Overview: Feel so close
- UK and EU have a provisional Brexit agreement – UK Cabinet the next hurdle
- China-US feel good vibes lifts risk sentiment
- But despite positive news US equities trade in and out of positive territory
- Energy sector the big loser as oil remains on the skids with prices down a whopping 6%
- GBP leads gains against USD, JPY the only USD underperformer
- Italy remains defiant and said to stick to deficit and growth targets
- Full calendar today: Australia WPI key domestic data release, China activity data and US CPI the offshore highlights
I feel so close to you right now, And there’s no stopping us right now – Calvin Harris
Following her dancing lesson on Saturday, my daughter is one of Calvin Harris new fans and thanks to Spotify we went through his top hits over the weekend. If PM May is a fan, no doubt she would be singing “I feel so close to you right now..” GBP is the top G10 performer following news that the UK and EU have agreed on a provisional Brexit deal, but there are still lots of hurdles to overcome, UK Cabinet members now need to decide to back the deal or resign.

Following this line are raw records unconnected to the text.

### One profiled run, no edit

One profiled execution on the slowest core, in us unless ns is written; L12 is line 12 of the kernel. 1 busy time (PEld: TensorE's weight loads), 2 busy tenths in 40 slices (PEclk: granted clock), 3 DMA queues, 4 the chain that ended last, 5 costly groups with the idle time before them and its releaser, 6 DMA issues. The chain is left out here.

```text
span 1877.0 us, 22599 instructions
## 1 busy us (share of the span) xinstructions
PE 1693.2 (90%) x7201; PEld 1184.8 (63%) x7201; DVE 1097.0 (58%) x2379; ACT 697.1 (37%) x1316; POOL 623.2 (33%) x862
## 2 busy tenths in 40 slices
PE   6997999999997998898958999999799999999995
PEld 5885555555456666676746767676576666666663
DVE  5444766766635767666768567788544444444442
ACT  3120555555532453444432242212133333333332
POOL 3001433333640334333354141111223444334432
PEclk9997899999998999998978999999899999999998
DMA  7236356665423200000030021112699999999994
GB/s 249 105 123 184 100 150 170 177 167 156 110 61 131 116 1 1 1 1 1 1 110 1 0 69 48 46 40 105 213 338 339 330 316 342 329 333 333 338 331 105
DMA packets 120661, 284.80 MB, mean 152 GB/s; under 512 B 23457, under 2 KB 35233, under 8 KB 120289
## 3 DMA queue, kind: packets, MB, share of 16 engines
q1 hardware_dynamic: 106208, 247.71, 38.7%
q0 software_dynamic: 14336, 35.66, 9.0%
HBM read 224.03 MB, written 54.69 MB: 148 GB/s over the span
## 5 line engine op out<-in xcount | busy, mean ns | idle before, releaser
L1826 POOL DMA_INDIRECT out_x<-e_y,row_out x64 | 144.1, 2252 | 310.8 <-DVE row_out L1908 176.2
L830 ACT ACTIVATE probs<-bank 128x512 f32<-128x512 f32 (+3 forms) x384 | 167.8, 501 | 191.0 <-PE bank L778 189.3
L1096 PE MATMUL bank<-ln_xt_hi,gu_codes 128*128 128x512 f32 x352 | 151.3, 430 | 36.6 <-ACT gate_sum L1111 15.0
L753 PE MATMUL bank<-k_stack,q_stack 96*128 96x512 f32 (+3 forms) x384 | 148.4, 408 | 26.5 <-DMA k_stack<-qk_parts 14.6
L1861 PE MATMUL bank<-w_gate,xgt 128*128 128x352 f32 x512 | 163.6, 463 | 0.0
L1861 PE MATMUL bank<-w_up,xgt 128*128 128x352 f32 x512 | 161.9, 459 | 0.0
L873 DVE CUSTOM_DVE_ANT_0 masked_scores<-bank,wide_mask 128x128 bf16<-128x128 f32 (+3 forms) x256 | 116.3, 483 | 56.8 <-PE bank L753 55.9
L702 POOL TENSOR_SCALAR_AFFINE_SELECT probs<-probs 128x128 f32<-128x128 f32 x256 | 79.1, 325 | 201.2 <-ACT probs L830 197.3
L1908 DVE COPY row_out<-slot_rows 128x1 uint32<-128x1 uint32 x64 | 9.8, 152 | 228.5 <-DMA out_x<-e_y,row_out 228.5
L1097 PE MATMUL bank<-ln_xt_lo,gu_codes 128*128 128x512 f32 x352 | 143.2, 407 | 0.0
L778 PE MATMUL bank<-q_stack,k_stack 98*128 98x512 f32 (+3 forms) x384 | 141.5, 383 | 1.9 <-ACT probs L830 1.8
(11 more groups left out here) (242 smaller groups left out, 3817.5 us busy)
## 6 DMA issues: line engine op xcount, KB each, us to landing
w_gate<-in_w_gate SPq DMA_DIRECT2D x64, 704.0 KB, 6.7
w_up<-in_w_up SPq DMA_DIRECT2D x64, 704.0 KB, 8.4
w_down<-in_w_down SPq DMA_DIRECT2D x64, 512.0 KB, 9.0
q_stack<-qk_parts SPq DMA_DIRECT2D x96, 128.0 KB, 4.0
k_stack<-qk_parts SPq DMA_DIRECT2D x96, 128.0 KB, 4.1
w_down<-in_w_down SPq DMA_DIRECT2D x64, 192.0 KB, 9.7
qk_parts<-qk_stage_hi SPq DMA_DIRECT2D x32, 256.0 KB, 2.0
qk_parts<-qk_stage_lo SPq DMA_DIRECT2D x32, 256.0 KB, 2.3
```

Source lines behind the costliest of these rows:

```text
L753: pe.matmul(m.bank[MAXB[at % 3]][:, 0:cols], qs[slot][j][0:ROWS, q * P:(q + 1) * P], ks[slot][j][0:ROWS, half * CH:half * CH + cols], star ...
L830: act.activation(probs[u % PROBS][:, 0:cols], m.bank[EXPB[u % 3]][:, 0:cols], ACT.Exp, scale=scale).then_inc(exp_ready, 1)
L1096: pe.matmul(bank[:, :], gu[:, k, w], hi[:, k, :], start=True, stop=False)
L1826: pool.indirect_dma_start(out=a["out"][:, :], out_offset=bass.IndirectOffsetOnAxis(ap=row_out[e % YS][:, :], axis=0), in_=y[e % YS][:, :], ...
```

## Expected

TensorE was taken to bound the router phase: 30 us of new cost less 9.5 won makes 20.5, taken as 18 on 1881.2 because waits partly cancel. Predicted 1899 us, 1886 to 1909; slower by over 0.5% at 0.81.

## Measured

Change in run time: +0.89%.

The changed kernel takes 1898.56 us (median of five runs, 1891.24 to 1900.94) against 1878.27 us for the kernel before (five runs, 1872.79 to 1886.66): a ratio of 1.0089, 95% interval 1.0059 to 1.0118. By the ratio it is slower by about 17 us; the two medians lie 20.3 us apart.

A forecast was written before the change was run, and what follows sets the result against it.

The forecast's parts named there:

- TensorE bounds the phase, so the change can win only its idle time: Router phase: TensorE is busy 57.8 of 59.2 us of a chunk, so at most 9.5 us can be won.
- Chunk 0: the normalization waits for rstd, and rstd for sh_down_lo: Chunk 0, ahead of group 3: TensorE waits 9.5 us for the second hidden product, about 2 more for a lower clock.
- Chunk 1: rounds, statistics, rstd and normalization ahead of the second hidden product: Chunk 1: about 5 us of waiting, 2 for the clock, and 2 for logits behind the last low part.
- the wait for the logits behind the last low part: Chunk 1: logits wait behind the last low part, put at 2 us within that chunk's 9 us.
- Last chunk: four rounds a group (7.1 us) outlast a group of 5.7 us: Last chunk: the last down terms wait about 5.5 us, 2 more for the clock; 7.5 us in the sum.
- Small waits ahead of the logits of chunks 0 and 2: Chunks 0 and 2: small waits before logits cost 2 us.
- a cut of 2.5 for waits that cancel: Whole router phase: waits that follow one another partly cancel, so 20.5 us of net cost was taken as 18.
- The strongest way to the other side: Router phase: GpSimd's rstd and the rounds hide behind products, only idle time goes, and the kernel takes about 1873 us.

Positive US-China sound bites have continued, but they have not been enough to lift US equities back into positive territory, the huge slump in oil prices weighing heavily on the energy sector. UST Yields are lower with the 5y tenor leading the declines, AUD has retained most yesterday’s US-China news gains and Italy is said to stick with its deficit plan ahead of the EU deadline.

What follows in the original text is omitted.